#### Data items
+-------+

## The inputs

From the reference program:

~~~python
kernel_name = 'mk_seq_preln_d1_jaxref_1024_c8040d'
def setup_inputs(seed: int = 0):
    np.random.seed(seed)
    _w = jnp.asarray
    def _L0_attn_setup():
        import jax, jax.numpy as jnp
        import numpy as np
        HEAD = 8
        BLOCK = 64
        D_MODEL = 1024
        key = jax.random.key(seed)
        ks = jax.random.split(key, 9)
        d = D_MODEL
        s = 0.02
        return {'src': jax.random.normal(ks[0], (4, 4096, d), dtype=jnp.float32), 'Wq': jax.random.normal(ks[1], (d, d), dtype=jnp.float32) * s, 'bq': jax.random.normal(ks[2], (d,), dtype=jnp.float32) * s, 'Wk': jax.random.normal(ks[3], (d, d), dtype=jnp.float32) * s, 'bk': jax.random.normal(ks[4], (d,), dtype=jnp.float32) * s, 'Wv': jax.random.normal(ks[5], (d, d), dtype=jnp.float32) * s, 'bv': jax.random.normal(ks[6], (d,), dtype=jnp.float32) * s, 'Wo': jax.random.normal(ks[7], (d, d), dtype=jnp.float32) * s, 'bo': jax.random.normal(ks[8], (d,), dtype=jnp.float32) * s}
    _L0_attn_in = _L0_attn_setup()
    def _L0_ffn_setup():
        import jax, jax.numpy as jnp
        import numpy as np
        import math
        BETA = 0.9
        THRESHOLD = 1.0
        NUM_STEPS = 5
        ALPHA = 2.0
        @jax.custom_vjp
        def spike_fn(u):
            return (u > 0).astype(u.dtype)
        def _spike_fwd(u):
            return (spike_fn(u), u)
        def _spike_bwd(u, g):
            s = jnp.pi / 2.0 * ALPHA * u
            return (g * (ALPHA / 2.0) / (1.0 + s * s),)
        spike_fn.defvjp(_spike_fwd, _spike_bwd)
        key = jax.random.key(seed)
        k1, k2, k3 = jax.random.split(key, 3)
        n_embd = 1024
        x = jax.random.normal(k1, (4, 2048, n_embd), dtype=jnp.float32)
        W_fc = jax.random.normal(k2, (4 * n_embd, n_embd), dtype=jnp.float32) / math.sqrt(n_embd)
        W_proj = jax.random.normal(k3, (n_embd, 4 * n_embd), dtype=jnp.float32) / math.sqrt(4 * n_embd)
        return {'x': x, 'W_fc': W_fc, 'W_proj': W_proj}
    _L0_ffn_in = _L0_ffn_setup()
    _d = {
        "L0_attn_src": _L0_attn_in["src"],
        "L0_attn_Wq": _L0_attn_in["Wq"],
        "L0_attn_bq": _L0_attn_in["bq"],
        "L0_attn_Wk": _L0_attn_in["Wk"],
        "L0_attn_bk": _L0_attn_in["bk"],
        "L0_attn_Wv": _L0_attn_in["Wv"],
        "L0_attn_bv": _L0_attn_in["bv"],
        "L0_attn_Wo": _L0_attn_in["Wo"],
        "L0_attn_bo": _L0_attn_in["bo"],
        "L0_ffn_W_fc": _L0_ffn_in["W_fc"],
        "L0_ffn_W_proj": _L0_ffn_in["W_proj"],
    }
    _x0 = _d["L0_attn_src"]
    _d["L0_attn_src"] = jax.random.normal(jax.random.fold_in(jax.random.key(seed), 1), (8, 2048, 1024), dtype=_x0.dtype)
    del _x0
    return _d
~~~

+-------+

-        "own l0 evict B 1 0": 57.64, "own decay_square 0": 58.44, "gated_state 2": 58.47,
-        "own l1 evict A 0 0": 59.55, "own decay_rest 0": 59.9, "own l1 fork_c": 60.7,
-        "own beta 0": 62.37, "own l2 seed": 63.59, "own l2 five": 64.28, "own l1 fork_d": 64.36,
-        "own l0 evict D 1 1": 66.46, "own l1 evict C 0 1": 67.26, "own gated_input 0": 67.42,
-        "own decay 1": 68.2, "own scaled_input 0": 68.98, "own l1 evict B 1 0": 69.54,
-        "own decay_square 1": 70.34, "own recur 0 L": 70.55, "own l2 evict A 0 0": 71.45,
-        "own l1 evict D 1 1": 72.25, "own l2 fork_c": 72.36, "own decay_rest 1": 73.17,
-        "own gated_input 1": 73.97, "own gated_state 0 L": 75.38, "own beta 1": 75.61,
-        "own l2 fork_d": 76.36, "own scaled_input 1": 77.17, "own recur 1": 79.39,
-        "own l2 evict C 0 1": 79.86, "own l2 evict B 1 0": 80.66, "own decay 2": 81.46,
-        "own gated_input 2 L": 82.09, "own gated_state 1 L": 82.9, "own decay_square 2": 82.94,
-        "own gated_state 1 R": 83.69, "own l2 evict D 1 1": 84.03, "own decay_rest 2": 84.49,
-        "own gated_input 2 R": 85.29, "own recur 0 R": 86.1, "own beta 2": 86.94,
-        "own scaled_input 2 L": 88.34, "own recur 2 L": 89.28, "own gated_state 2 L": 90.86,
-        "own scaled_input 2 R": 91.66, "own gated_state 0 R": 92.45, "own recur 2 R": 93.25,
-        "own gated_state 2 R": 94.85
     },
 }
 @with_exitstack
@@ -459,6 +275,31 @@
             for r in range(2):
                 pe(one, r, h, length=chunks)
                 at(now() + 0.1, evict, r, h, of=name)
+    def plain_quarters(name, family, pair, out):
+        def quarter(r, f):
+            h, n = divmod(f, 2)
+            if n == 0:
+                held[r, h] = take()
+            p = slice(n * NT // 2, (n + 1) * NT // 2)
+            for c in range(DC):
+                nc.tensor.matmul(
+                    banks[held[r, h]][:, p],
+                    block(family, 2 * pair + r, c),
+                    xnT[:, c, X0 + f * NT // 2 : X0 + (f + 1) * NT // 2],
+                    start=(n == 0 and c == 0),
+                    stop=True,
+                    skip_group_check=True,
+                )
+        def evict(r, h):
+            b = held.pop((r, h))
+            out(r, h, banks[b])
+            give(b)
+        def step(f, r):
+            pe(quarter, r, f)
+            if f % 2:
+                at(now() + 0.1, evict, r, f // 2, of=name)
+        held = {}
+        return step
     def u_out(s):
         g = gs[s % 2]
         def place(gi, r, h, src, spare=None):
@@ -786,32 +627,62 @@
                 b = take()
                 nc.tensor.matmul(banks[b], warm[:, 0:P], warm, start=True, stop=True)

+-------+

#### WORK TASK
Reproduce verbatim the lines above, from the line with "d = D_MODEL" through the line with "W_fc = jax.random.normal(k2, (4".

#### ANSWER FOR THE TASK
        d = D_MODEL
        s = 0.02
        return {'src': jax.random.normal(ks[0], (4, 4096, d), dtype=jnp.float32), 'Wq': jax.random.normal(ks[1], (d, d), dtype=jnp.float32) * s, 'bq': jax.random.normal(ks[2], (d,), dtype=jnp.float32) * s, 'Wk': jax.random.normal(ks[3], (d, d), dtype=jnp.float32) * s, 'bk': jax.random.normal(ks[4], (d,), dtype=jnp.float32) * s, 'Wv': jax.random.normal(ks[5], (d, d), dtype=jnp.float32) * s, 'bv': jax.random.normal(ks[6], (d,), dtype=jnp.float32) * s, 'Wo': jax.random.normal(ks[7], (d, d), dtype=jnp.float32) * s, 'bo': jax.random.normal(ks[8], (d,), dtype=jnp.float32) * s}
    _L0_attn_in = _L0_attn_setup()
    def _L0_ffn_setup():
        import jax, jax.numpy as jnp
        import numpy as np
        import math
        BETA = 0.9
        THRESHOLD = 1.0
        NUM_STEPS = 5
        ALPHA = 2.0
        @jax.custom_vjp
        def spike_fn(u):
            return (u > 0).astype(u.dtype)
        def _spike_fwd(u):
            return (spike_fn(u), u)
        def _spike_bwd(u, g):
            s = jnp.pi / 2.0 * ALPHA * u
            return (g * (ALPHA / 2.0) / (1.0 + s * s),)
        spike_fn.defvjp(_spike_fwd, _spike_bwd)
        key = jax.random.key(seed)
        k1, k2, k3 = jax.random.split(key, 3)
        n_embd = 1024
        x = jax.random.normal(k1, (4, 2048, n_embd), dtype=jnp.float32)
        W_fc = jax.random.normal(k2, (4 * n_embd, n_embd), dtype=jnp.float32) / math.sqrt(n_embd)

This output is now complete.